(Task statement) How many lines below hold "nmax"? Answer with only the number.

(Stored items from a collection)

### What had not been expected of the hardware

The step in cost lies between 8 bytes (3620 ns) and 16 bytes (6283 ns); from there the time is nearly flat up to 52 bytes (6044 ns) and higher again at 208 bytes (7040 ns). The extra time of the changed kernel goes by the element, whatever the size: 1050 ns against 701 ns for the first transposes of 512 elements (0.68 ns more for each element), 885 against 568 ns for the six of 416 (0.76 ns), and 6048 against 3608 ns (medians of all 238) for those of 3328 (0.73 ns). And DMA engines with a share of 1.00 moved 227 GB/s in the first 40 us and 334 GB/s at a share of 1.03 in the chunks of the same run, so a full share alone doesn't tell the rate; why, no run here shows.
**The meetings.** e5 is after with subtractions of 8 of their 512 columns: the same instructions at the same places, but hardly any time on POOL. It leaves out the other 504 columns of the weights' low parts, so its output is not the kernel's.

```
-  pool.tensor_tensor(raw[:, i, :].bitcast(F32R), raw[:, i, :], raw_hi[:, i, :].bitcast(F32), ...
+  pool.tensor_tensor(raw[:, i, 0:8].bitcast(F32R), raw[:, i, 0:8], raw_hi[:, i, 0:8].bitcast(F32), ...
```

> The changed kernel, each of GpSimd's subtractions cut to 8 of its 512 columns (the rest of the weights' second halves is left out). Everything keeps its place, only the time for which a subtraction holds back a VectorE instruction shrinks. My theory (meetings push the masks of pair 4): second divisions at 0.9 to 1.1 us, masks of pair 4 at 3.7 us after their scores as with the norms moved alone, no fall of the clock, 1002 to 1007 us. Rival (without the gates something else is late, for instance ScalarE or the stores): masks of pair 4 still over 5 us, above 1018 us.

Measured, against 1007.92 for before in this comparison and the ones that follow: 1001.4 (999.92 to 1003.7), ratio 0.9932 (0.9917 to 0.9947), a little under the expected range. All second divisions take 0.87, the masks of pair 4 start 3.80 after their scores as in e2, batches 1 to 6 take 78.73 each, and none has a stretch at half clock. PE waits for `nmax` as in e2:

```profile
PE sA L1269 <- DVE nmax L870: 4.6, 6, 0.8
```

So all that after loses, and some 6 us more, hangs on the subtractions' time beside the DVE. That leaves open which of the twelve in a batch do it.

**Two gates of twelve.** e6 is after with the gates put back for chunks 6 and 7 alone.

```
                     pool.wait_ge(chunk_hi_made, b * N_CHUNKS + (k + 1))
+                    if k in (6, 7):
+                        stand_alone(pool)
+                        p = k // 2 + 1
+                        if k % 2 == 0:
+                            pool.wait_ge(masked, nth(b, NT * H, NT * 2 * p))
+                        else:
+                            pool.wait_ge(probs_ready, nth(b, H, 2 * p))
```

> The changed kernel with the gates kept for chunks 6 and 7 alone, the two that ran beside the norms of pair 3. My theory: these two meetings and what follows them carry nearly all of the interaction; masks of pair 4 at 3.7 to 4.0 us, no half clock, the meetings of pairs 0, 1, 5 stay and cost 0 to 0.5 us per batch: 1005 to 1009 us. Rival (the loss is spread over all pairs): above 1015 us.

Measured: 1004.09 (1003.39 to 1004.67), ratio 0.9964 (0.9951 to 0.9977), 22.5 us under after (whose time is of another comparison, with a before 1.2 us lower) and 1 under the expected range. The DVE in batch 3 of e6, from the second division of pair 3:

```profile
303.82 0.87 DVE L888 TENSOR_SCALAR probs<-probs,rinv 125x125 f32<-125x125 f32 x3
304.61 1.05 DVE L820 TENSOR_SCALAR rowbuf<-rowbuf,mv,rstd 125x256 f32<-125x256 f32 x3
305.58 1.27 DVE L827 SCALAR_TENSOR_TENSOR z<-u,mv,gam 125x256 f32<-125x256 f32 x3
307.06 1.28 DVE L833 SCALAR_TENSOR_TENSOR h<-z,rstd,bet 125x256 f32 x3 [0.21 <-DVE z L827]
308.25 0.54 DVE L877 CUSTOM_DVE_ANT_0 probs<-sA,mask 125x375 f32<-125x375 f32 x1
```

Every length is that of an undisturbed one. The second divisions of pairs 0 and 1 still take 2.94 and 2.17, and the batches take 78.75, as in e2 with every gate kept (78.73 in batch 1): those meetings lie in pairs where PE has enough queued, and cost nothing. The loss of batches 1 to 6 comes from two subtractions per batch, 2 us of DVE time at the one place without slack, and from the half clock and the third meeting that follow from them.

(Completed task) 2